< 2 Kings 18 >
1 Now it happened in the third year of Hoshea son of Elah king of Israel, that Hezekiah the son of Ahaz king of Judah began to reign.
İsrail Kralı Ela oğlu Hoşea'nın krallığının üçüncü yılında Ahaz oğlu Hizkiya Yahuda Kralı oldu.
2 He was twenty-five years old when he began to reign; and he reigned twenty-nine years in Jerusalem: and his mother's name was Abi the daughter of Zechariah.
Hizkiya yirmi beş yaşında kral oldu ve Yeruşalim'de yirmi dokuz yıl krallık yaptı. Annesi Zekeriya'nın kızı Aviya'ydı.
3 He did that which was right in the eyes of YHWH, according to all that David his father had done.
Atası Davut gibi, o da RAB'bin gözünde doğru olanı yaptı.

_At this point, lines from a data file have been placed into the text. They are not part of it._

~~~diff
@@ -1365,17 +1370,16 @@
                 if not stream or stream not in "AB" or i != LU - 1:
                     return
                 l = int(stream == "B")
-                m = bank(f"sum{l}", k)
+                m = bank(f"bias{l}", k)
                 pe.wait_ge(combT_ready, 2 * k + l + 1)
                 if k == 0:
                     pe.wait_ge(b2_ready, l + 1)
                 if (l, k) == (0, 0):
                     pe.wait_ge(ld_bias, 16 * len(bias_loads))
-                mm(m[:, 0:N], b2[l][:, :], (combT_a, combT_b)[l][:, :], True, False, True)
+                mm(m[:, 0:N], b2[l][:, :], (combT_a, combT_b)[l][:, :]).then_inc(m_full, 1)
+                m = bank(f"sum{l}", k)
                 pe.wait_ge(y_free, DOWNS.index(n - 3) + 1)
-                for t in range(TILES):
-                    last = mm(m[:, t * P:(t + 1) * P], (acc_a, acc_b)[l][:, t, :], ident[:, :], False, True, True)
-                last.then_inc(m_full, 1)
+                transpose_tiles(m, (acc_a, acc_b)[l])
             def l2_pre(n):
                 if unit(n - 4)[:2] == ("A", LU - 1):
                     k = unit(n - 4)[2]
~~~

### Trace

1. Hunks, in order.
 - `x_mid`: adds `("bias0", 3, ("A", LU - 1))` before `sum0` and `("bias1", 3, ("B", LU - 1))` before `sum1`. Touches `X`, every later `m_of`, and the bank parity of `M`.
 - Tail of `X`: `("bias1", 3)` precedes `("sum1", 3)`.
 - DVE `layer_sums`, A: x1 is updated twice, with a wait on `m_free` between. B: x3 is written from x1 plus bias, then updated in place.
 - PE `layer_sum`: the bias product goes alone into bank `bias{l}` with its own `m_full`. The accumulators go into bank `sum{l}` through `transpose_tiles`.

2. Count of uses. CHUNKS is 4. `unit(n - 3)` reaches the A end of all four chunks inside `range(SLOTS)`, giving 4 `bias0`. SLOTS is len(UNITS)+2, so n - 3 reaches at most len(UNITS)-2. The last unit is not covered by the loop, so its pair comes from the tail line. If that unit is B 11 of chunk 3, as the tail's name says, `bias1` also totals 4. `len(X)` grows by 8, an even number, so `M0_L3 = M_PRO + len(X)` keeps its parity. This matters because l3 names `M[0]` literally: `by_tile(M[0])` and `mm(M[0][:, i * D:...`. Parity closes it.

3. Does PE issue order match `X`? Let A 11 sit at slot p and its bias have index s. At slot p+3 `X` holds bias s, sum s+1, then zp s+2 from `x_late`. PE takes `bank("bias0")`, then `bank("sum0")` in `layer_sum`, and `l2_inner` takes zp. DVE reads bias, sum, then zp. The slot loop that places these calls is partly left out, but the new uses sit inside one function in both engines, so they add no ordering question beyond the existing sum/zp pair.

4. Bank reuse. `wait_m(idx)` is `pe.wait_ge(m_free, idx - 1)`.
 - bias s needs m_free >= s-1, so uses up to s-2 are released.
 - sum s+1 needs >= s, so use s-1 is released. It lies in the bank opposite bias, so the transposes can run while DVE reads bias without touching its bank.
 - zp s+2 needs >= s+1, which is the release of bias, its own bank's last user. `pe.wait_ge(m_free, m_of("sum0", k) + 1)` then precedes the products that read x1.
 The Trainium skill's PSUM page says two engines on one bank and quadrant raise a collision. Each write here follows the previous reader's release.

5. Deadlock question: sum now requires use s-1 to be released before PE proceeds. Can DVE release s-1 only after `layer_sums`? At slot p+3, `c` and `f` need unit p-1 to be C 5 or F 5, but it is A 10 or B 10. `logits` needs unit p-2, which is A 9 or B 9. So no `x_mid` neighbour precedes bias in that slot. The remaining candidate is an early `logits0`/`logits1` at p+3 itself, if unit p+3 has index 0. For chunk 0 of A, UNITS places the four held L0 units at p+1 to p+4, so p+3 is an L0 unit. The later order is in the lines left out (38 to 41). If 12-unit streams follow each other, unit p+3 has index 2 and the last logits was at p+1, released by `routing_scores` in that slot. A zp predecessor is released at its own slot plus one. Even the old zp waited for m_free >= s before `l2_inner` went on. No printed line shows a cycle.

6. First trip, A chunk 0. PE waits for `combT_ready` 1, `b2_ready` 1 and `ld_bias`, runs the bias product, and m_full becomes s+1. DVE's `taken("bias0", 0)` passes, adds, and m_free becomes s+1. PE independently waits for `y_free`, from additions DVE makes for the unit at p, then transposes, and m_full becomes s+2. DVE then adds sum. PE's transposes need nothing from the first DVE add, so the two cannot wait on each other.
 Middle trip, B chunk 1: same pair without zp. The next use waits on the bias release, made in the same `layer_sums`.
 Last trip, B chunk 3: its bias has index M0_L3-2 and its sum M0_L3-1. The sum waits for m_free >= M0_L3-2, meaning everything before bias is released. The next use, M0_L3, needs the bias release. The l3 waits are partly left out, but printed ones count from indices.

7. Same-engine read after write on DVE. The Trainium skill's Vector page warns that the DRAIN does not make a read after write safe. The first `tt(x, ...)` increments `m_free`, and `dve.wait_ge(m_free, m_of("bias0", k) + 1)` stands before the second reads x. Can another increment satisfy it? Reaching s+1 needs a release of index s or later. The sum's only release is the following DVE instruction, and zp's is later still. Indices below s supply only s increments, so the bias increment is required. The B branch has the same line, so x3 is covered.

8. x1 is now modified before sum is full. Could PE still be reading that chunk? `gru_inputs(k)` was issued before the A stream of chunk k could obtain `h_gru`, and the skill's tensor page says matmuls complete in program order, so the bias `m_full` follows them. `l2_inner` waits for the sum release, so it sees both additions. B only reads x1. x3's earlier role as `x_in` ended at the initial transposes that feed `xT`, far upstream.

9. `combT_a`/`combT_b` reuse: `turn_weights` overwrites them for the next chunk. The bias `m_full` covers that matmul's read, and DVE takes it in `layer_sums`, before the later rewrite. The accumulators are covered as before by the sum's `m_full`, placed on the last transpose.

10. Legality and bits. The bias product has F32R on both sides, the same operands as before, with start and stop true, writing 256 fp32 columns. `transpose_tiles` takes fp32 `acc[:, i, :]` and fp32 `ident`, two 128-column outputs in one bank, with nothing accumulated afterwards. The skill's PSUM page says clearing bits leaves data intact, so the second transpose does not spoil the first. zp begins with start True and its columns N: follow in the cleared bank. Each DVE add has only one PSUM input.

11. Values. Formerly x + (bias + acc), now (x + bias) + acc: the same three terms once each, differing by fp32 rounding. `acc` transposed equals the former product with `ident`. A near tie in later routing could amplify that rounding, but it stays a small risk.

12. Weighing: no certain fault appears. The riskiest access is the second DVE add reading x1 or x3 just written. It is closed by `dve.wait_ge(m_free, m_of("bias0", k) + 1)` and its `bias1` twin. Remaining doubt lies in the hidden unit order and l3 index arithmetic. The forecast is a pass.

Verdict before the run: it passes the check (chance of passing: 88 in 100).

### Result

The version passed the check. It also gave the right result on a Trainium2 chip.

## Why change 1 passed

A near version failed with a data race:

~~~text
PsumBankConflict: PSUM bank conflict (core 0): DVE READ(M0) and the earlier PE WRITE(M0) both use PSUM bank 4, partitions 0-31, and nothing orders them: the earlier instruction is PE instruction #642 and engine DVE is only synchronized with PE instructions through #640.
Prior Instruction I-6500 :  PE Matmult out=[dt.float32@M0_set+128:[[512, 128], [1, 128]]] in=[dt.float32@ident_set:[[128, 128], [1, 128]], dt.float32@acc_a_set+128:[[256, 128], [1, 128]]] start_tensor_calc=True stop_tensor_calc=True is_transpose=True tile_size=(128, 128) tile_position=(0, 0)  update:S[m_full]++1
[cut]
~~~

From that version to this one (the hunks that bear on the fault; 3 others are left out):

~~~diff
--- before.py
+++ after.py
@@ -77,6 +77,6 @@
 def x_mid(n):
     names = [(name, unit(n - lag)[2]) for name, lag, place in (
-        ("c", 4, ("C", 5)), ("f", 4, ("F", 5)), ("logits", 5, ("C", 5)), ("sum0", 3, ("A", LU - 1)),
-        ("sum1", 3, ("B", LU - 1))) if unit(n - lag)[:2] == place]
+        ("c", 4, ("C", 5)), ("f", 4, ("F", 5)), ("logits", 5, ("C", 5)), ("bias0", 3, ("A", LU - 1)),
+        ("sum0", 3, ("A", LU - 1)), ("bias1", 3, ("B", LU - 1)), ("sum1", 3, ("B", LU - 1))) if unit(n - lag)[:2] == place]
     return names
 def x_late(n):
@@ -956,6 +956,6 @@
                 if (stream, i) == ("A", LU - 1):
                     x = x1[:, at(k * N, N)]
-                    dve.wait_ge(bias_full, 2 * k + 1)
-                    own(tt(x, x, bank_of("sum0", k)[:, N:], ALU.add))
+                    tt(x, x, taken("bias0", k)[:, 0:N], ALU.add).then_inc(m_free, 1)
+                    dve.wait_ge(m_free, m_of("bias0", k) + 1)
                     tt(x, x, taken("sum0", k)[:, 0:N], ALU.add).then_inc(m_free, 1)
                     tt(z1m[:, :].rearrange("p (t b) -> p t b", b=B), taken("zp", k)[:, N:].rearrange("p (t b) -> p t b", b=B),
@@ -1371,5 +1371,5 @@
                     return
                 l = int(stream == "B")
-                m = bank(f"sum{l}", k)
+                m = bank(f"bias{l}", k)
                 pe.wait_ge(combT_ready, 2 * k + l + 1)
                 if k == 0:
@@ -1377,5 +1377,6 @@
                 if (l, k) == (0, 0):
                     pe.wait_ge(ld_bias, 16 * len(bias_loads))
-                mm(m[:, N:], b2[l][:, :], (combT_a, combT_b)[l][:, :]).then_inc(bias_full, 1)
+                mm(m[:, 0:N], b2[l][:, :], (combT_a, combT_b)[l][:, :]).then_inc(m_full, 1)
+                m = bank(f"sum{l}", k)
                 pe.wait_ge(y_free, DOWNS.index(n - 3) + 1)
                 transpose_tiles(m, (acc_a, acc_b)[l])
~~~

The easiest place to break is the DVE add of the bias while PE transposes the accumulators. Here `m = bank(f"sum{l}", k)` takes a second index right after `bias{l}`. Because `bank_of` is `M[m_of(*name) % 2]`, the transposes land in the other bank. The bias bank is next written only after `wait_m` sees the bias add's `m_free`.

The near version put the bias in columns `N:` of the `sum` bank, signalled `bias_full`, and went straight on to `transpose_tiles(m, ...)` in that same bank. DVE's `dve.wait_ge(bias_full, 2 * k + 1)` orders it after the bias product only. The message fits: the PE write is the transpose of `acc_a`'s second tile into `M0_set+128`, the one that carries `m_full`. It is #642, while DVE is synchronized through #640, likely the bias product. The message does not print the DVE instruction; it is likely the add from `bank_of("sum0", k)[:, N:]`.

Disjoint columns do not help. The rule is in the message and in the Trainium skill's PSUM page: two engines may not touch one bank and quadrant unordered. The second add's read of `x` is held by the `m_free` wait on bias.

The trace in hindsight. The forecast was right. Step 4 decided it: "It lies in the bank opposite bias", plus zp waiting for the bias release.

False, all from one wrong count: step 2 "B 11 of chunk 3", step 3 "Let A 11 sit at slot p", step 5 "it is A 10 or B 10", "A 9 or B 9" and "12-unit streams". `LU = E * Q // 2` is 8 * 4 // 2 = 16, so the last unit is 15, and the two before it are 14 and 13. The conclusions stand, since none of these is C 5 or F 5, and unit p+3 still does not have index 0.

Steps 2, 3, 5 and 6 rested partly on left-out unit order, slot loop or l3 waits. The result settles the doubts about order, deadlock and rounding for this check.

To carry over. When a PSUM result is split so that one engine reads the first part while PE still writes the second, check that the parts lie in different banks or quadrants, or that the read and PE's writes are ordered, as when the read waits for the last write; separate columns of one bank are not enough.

4 He removed the high places, and broke the pillars, and cut down the Asherah: and he broke in pieces the bronze serpent that Moses had made; for in those days the children of Israel burned incense to it; and he called it Nehushtan.
Alışılagelen tapınma yerlerini kaldırdı, dikili taşları, Aşera putlarını parçaladı. Musa'nın yapmış olduğu Nehuştan adındaki tunç yılanı da parçaladı. Çünkü İsrailliler o güne kadar ona buhur yakıyorlardı.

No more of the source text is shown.